ASSIGNED TASK >> In the entries below, which lines run from the one containing "than it did." to the one containing "us | 5.37 us |"? Copy exactly those lines, ends included, and no others.

Recorded data

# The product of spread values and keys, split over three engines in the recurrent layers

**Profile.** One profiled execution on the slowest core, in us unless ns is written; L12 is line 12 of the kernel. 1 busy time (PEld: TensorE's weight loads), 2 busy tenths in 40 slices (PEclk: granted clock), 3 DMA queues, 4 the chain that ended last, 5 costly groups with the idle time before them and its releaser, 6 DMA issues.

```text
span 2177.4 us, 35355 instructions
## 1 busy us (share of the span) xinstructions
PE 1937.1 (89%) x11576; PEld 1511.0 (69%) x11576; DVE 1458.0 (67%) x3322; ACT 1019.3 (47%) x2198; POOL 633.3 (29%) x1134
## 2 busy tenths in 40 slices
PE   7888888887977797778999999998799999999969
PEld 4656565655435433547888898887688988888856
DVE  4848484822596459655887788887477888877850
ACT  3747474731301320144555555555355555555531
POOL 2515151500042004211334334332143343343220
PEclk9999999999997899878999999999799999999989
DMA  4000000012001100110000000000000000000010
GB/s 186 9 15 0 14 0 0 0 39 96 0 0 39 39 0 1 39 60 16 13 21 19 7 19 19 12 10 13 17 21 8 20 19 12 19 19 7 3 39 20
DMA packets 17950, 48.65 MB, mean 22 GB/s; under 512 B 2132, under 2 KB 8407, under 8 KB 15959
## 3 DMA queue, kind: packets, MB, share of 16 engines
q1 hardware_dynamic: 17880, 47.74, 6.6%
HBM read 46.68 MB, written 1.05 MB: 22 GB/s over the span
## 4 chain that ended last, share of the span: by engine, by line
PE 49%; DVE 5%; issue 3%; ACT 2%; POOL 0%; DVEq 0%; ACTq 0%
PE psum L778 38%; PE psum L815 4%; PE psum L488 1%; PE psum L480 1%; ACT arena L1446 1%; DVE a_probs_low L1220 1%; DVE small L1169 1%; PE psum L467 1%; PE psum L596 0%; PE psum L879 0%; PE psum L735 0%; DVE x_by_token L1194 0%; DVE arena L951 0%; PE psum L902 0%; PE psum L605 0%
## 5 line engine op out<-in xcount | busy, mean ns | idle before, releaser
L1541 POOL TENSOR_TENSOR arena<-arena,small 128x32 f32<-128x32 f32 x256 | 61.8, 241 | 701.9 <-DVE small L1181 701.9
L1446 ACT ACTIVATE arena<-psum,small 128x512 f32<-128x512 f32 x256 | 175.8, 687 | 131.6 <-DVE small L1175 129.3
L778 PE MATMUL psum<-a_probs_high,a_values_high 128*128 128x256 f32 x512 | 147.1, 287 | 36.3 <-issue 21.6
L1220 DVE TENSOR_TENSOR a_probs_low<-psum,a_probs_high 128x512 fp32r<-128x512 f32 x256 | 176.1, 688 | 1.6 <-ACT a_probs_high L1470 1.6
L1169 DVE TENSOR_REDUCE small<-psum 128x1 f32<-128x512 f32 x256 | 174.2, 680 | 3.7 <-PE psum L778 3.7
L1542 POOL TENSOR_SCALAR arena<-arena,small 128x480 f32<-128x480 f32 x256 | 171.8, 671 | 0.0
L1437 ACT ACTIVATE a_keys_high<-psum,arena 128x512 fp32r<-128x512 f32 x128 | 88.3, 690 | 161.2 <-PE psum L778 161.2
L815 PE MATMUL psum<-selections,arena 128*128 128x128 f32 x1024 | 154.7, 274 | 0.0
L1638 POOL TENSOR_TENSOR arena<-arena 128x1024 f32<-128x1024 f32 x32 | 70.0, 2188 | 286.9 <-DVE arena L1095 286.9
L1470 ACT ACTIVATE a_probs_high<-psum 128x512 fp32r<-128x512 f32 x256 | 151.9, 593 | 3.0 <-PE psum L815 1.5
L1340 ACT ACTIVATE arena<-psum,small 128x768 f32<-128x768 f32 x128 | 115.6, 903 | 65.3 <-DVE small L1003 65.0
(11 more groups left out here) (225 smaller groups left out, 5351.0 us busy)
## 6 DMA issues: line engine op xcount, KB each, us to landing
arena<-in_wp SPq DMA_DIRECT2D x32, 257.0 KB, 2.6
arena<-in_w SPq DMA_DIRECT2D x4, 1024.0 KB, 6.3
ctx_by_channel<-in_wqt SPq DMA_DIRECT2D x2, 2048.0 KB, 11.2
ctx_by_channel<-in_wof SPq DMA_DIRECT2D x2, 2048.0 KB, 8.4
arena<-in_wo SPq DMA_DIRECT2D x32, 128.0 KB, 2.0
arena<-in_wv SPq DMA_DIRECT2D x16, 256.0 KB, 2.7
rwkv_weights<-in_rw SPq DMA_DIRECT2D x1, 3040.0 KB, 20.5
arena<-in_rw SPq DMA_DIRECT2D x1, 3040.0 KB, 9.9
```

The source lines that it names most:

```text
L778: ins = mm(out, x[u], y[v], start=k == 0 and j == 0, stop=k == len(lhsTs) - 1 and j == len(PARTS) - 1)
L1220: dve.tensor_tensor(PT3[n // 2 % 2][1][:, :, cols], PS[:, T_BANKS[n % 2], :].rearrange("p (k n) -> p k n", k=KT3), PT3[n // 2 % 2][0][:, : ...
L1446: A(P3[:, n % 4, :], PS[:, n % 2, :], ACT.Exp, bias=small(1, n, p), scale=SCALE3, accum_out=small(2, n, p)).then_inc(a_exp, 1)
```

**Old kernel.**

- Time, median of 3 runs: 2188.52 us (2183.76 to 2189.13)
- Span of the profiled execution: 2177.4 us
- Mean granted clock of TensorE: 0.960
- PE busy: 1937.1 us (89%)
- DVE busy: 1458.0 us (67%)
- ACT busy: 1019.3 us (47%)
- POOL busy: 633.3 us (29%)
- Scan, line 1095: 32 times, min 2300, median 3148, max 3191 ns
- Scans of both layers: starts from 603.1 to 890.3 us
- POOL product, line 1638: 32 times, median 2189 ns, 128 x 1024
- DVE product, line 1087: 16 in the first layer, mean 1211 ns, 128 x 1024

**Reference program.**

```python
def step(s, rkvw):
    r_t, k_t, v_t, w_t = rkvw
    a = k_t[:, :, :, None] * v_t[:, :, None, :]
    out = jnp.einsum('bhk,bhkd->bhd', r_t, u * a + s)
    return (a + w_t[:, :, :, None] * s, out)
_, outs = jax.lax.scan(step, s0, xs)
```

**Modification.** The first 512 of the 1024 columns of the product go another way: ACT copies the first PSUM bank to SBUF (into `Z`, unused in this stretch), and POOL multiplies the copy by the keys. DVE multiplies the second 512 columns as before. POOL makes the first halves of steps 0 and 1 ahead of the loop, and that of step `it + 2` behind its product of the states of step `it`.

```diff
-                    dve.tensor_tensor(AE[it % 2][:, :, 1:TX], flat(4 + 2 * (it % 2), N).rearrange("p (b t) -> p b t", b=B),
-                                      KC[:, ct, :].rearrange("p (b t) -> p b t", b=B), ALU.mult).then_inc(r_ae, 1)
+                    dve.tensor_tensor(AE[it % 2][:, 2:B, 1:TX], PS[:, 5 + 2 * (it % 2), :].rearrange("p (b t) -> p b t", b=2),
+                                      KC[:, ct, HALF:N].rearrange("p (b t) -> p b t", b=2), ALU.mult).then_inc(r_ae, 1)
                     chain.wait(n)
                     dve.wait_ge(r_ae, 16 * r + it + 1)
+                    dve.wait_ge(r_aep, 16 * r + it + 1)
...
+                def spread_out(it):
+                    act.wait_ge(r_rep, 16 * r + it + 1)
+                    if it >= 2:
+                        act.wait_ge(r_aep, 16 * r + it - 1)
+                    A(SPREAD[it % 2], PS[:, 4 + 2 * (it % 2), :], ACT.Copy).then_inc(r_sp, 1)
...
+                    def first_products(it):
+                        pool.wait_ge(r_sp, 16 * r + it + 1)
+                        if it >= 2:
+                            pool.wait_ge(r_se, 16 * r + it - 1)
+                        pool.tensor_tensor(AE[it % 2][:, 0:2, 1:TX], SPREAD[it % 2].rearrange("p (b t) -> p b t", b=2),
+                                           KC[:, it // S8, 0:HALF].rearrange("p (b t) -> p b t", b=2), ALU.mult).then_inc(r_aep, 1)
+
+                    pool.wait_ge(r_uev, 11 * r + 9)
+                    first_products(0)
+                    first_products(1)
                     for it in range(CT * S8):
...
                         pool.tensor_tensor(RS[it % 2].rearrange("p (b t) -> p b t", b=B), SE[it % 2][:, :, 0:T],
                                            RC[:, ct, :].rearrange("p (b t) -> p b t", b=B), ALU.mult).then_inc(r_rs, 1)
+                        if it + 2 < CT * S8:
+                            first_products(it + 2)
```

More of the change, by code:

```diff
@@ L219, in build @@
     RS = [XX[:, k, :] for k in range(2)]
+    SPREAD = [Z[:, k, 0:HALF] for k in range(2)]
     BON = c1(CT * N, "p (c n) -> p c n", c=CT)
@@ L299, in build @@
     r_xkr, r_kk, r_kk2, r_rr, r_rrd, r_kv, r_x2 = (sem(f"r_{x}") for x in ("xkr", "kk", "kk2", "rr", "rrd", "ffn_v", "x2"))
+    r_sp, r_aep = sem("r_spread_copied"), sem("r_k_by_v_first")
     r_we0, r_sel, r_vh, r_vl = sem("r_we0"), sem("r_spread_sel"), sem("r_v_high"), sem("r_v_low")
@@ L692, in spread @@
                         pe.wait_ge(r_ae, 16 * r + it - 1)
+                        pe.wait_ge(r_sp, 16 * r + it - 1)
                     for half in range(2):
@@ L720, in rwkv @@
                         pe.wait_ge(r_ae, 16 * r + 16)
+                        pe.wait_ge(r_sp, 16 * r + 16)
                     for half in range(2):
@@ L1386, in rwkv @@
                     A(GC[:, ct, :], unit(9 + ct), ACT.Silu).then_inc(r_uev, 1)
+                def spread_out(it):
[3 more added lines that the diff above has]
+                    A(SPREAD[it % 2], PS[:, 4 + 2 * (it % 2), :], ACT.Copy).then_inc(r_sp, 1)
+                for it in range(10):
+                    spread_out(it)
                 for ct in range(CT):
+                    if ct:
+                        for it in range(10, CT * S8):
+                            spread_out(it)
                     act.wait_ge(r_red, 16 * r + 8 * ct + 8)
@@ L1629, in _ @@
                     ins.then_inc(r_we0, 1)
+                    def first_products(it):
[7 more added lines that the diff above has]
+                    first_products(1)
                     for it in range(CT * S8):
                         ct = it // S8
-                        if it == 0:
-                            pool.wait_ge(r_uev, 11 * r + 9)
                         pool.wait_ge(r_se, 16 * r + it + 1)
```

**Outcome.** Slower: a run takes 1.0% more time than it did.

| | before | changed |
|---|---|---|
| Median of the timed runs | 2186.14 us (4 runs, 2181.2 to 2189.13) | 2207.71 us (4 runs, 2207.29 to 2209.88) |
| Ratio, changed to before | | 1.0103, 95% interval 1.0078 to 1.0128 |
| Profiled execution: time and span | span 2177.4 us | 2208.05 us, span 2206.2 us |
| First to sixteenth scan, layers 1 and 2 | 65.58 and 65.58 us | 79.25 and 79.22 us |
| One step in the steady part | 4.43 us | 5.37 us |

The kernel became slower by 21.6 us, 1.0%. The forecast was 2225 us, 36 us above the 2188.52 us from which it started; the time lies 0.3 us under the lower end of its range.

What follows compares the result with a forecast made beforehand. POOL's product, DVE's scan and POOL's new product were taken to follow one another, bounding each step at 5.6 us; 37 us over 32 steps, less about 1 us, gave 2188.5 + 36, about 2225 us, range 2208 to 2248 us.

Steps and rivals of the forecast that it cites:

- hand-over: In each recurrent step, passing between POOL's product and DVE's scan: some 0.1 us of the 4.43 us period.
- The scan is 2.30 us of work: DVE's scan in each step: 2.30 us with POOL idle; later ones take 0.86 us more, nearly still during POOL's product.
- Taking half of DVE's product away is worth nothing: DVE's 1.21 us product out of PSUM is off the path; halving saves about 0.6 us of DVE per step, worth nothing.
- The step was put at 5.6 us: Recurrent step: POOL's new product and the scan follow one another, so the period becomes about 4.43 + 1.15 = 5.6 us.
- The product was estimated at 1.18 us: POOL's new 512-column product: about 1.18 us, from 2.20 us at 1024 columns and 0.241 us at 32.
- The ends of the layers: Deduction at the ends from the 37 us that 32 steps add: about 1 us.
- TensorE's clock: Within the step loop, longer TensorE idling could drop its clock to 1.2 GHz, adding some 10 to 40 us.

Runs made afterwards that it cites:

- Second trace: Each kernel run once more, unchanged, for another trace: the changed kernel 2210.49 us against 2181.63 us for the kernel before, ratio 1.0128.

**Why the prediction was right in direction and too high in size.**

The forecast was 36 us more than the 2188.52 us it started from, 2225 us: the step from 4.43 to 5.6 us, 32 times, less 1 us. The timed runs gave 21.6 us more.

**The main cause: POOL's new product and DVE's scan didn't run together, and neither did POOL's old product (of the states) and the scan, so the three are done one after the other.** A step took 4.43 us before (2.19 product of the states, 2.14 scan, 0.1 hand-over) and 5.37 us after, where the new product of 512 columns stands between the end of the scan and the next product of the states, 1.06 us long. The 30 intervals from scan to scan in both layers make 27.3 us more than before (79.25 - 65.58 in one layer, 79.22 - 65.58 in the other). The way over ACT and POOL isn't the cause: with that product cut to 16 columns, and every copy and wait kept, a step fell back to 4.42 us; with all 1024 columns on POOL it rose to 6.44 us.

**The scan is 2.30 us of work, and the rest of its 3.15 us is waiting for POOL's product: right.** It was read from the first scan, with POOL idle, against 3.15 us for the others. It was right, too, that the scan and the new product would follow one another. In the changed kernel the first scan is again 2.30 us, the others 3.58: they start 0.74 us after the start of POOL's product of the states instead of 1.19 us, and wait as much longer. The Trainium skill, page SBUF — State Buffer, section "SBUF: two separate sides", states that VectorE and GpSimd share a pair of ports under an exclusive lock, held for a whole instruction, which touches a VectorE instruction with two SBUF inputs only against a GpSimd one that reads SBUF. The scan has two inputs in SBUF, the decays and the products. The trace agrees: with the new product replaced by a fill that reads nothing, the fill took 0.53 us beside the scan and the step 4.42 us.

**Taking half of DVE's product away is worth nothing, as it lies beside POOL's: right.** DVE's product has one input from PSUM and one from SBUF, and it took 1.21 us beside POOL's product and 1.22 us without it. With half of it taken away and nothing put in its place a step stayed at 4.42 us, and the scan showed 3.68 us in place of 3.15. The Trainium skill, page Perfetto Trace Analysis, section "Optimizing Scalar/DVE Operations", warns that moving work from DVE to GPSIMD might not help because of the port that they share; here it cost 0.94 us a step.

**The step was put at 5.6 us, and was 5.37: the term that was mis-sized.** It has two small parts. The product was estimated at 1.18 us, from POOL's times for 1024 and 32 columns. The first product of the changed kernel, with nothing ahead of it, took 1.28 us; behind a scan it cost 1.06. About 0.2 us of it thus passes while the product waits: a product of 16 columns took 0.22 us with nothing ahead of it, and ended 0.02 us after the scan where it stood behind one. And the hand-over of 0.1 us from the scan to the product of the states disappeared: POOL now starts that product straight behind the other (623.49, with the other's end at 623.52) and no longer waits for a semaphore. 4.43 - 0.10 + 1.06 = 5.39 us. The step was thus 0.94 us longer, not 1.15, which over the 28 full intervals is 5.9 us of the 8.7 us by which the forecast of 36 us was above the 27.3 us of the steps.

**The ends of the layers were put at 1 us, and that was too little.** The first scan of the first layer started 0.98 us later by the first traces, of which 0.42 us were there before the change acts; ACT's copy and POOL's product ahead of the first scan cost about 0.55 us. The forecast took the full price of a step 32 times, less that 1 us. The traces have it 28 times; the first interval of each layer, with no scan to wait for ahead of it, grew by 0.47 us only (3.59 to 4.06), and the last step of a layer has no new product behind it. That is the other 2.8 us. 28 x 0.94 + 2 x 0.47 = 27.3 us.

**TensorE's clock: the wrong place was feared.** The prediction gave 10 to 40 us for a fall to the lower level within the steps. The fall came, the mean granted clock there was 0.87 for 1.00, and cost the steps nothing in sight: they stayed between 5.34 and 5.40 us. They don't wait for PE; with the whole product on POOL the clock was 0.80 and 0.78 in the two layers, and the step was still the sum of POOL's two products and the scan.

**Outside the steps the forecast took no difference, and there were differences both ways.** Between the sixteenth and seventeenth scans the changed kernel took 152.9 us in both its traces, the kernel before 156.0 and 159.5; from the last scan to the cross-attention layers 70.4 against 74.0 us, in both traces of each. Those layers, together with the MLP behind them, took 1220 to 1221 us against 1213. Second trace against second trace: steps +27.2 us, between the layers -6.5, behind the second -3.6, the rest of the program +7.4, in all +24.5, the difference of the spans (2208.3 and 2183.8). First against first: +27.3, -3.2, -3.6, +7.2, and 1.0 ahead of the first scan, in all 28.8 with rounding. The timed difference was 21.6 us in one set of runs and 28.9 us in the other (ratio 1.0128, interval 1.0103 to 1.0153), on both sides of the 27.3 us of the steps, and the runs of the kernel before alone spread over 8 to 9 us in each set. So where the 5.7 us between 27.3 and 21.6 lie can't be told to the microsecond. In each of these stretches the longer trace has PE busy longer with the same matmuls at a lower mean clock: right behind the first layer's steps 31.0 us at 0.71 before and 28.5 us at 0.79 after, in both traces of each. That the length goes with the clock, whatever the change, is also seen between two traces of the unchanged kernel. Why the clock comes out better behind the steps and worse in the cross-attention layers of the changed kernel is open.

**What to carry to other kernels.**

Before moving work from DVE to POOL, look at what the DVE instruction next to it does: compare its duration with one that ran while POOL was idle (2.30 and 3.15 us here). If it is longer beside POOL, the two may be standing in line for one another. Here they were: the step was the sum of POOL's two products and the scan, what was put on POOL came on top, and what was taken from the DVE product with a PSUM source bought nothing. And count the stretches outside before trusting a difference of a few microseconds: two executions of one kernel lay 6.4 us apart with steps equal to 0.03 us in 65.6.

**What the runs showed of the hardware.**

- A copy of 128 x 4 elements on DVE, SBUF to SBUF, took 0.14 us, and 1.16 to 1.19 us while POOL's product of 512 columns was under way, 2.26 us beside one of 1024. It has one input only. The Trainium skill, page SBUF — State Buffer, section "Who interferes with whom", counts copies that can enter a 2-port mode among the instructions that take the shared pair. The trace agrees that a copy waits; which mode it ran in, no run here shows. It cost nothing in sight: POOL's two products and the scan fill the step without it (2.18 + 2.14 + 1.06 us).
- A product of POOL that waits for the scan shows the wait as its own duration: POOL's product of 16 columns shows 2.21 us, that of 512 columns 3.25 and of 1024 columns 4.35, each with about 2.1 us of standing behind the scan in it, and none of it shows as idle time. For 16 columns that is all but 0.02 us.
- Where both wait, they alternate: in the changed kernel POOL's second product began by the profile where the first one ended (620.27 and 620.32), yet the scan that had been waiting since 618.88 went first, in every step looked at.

YOUR SOLUTION >>
**Outcome.** Slower: a run takes 1.0% more time than it did.

| | before | changed |
|---|---|---|
| Median of the timed runs | 2186.14 us (4 runs, 2181.2 to 2189.13) | 2207.71 us (4 runs, 2207.29 to 2209.88) |
| Ratio, changed to before | | 1.0103, 95% interval 1.0078 to 1.0128 |
| Profiled execution: time and span | span 2177.4 us | 2208.05 us, span 2206.2 us |
| First to sixteenth scan, layers 1 and 2 | 65.58 and 65.58 us | 79.25 and 79.22 us |
| One step in the steady part | 4.43 us | 5.37 us |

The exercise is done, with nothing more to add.